Step-by-step solution

Defining Nonhomogeneous Linear system:

A nonhomogeneous system has a homogeneous system associated with it, which can be obtained by replacing the constant term in each equation with zero.

Find the characteristic equation of the coefficient matrix: 

We have

\({X^\prime } = \left( {\begin{array}{*{20}{r}}{ - 1}&{ - 2}\\3&4\end{array}} \right)X + \left( {\begin{array}{*{20}{l}}3\\3\end{array}} \right)\)

where

\(A = \left( {\begin{array}{*{20}{r}}{ - 1}&{ - 2}\\3&4\end{array}} \right)\)

Now,

\(det(A - \lambda I) = 0\;\;\; \to \left| {\begin{array}{*{20}{c}}{ - 1 - \lambda }&{ - 2}\\3&{4 - \lambda }\end{array}} \right| = 0\)

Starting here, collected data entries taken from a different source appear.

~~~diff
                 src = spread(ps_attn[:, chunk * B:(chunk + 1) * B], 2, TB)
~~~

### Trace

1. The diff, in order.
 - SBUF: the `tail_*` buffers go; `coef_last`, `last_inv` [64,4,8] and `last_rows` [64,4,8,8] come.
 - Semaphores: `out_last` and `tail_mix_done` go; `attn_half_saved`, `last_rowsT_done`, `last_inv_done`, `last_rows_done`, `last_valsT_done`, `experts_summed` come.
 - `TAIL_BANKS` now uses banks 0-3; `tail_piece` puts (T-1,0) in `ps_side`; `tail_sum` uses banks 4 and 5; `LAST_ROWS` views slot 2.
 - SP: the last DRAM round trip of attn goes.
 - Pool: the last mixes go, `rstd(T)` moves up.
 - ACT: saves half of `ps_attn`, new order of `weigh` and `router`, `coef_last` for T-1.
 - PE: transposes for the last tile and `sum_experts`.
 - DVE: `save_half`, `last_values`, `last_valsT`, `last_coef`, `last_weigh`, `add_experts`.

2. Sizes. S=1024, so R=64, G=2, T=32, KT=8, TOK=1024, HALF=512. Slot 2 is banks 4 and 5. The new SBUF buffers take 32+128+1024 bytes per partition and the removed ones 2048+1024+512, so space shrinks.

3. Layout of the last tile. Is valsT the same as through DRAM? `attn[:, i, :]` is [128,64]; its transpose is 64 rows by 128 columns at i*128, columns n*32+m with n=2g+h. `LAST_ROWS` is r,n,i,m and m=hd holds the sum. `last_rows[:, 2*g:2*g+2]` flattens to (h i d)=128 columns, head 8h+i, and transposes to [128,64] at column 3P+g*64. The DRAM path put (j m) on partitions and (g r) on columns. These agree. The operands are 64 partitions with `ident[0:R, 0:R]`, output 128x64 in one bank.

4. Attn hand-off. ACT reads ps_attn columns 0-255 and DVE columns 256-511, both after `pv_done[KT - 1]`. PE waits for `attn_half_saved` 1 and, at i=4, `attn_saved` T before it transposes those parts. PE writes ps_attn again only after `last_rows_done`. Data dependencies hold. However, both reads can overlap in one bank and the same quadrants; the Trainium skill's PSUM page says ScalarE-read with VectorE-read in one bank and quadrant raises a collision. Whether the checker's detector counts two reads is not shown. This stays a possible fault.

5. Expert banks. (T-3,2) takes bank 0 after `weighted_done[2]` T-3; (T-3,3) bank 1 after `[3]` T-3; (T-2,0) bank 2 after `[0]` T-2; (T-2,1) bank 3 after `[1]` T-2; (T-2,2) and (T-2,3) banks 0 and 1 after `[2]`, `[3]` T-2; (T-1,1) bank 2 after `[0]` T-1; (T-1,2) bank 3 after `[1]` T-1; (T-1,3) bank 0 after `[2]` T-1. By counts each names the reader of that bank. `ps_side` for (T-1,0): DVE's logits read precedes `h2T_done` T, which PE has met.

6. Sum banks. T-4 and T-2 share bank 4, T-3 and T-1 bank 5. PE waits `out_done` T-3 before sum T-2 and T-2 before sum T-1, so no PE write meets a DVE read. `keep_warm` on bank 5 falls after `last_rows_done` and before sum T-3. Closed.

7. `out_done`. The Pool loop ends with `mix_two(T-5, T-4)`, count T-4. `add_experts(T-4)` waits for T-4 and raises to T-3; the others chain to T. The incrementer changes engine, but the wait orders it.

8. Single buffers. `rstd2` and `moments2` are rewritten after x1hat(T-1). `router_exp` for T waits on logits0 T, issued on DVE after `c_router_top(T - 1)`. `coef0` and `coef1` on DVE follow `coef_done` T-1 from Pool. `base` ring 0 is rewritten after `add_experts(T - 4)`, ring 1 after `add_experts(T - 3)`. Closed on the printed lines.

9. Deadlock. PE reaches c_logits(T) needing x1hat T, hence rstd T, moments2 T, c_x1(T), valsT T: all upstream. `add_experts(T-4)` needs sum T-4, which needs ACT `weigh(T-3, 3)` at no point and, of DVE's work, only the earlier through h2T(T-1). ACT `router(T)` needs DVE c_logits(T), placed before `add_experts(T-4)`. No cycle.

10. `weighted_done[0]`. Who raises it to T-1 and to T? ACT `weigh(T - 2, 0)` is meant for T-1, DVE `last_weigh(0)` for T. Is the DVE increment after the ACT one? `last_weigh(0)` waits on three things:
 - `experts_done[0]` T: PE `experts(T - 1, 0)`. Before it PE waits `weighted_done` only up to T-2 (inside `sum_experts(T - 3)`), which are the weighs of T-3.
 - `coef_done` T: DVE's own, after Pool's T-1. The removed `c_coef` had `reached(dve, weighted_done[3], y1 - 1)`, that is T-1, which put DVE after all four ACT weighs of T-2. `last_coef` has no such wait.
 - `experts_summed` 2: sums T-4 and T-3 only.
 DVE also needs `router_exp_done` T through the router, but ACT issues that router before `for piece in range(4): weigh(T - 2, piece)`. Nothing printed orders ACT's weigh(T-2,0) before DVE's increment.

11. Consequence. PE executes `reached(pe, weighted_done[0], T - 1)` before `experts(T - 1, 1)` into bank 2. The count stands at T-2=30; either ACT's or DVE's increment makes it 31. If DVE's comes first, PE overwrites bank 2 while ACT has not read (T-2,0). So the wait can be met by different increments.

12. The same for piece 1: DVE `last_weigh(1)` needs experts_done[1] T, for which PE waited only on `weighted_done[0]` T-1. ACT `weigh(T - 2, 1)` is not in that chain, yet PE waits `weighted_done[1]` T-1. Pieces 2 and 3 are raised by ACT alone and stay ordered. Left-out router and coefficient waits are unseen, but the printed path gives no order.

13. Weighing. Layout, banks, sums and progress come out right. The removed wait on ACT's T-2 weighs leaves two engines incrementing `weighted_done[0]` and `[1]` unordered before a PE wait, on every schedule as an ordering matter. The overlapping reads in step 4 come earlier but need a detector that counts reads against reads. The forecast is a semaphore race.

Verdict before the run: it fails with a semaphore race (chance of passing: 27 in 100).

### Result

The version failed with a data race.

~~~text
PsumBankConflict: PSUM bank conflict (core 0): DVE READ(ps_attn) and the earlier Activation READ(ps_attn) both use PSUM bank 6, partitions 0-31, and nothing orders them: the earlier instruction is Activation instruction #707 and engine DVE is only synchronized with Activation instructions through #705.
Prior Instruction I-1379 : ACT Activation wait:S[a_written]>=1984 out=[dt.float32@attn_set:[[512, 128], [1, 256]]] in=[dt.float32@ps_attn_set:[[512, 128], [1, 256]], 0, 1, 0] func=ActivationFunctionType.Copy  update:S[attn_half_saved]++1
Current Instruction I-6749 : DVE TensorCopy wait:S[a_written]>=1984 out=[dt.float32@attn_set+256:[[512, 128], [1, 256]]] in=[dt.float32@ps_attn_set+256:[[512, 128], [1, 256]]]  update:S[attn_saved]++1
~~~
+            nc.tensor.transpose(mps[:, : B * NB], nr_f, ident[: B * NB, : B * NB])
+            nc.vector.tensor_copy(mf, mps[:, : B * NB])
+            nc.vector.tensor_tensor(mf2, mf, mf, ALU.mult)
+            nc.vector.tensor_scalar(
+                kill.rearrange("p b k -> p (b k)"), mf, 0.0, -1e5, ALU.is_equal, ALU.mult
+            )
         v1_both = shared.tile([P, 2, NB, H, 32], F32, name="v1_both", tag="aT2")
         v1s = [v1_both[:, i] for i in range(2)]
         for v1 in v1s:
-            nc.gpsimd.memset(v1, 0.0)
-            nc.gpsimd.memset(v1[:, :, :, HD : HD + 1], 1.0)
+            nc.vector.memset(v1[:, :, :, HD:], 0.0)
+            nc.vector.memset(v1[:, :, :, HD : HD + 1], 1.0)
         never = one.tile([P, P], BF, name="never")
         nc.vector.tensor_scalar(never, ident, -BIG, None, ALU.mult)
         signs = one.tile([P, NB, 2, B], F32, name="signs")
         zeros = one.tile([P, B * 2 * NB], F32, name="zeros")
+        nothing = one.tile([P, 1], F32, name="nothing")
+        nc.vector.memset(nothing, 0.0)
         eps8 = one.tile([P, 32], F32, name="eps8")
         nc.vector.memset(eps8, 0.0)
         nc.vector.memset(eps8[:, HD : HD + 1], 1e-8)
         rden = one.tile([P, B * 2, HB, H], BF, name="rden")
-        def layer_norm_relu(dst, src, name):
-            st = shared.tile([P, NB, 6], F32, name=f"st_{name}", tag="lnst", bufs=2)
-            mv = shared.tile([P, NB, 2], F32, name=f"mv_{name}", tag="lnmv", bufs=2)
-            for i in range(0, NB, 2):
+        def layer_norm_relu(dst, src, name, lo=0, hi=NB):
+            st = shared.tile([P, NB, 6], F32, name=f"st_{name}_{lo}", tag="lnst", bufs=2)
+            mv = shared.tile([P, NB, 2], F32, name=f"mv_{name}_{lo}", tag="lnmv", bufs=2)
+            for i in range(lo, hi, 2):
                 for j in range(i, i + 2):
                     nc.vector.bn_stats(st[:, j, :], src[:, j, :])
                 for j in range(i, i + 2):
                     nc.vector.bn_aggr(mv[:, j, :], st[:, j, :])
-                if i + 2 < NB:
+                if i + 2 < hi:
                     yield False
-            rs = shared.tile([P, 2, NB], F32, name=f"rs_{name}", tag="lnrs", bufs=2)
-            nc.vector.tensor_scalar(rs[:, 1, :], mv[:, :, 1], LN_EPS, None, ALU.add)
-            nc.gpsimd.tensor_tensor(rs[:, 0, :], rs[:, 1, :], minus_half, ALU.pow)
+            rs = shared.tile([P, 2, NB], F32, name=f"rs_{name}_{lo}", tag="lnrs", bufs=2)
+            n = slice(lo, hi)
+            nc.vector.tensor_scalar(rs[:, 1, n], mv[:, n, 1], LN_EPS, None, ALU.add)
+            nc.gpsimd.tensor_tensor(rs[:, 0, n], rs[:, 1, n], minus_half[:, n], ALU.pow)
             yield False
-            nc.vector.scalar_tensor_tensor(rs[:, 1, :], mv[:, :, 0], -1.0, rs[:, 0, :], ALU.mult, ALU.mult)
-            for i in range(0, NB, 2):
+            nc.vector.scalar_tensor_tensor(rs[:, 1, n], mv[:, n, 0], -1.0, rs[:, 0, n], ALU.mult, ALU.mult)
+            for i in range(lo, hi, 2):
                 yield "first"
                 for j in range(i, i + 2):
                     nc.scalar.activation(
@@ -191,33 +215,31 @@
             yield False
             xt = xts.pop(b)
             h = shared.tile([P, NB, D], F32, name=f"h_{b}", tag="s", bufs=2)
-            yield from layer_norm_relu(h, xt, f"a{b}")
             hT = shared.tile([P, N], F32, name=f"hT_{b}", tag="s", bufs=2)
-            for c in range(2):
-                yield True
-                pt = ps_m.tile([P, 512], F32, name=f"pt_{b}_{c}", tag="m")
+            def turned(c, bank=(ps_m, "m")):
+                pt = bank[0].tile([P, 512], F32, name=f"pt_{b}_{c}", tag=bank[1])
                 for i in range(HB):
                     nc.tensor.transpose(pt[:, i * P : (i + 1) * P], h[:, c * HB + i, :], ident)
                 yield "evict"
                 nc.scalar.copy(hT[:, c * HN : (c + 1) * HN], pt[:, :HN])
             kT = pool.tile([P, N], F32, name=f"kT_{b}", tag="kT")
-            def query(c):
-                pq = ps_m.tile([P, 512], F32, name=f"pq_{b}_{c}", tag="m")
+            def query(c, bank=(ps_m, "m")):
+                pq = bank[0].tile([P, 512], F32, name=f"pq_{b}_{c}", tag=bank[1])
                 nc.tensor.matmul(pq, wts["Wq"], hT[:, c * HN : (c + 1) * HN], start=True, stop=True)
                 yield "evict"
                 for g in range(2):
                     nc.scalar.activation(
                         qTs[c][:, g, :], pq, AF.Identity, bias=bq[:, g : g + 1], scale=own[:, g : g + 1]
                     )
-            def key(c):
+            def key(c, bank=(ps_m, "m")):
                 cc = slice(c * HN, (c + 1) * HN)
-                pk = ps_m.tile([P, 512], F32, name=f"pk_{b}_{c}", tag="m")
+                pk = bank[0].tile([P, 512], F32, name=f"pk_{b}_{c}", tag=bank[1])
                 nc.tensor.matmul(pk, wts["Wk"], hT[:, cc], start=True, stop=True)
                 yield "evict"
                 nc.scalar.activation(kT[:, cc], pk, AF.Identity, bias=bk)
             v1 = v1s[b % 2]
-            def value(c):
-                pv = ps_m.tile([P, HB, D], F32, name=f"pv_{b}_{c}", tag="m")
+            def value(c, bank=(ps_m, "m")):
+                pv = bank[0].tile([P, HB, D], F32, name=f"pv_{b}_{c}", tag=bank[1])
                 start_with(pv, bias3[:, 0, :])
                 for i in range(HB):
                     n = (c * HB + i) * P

\(( - 1 - \lambda )(4 - \lambda ) + 6 = 0\)

\( - 4 + \lambda - 4\lambda + {\lambda ^2} + 6 = 0\)

\(\begin{array}{*{20}{r}}{{\lambda ^2} - 3\lambda + 2 = 0}\\{(\lambda - 2)(\lambda - 1) = 0}\end{array}\)

so our eigenvalues are\({\lambda _1} = 2\), and\({\lambda _2} = 1\).

Find the eigenvector and corresponding solution vector:

For\({\lambda _1} = 2\):

\((A - 2I\mid 0) = \left( {\begin{array}{*{20}{c}}{ - 1 - 2}&{ - 2}&0\\3&{4 - 2}&0\end{array}} \right)\)

\( = \left( {\begin{array}{*{20}{c}}{ - 3}&{ - 2}&0\\3&2&0\end{array}} \right)\)

Apply row operation\({R_2} + {R_1} \to {R_2}:\)

\( = \left( {\begin{array}{*{20}{c}}{ - 3}&{ - 2}&0\\0&0&0\end{array}} \right)\)

so here we have,

\( - 3{k_1} - 2{k_2} = 0\;\;\; \to \;\;\;{k_1} = - \frac{2}{3}{k_2}\)

choosing\({k_2} = 3\)yields\({k_1} = - 2\).

This gives an eigenvector and a corresponding solution vector:

\({K_1} = \left( {\begin{array}{*{20}{r}}{ - 2}\\3\end{array}} \right),\;\;\;{X_1} = \left( {\begin{array}{*{20}{r}}{ - 2}\\3\end{array}} \right){e^{2t}}\)

For\({\lambda _2} = 1:\)

\((A - I\mid 0) = \left( {\begin{array}{*{20}{c}}{ - 1 - 1}&{ - 2}&0\\3&{4 - 1}&0\end{array}} \right)\)

\( = \left( {\begin{array}{*{20}{c}}{ - 2}&{ - 2}&0\\3&3&0\end{array}} \right)\)

Apply row operation\(\frac{2}{3}{R_2} + {R_1} \to {R_2}\):

\( = \left( {\begin{array}{*{20}{c}}{ - 2}&{ - 2}&0\\0&0&0\end{array}} \right)\)

so here we have,

\( - 2{k_1} - 2{k_2} = 0\;\;\; \to \;\;\;{k_1} = - {k_2}\)

choosing\({k_2} = - 1\)yields\({k_1} = 1\).

This gives an eigenvector and a corresponding solution vector:

\({K_2} = \left( {\begin{array}{*{20}{r}}1\\{ - 1}\end{array}} \right),\;\;\;{X_2} = \left( {\begin{array}{*{20}{r}}1\\{ - 1}\end{array}} \right){e^t}\)

therefore,

\({X_c} = {c_1}\left( {\begin{array}{*{20}{r}}{ - 2}\\3\end{array}} \right){e^{2t}} + {c_2}\left( {\begin{array}{*{20}{r}}1\\{ - 1}\end{array}} \right){e^t}\)

Find the particular solution of the system:

Since \(F(t) = \left( {\begin{array}{*{20}{l}}3\\3\end{array}} \right)\) we shall try to find a particular solution to the system that possesses the same form:

\({X_p} = \left( {\begin{array}{*{20}{l}}{{a_1}}\\{{b_1}}\end{array}} \right)\)

differentiating,

\(X_{\bf{p}}^\prime = \left( {\begin{array}{*{20}{l}}0\\0\end{array}} \right)\)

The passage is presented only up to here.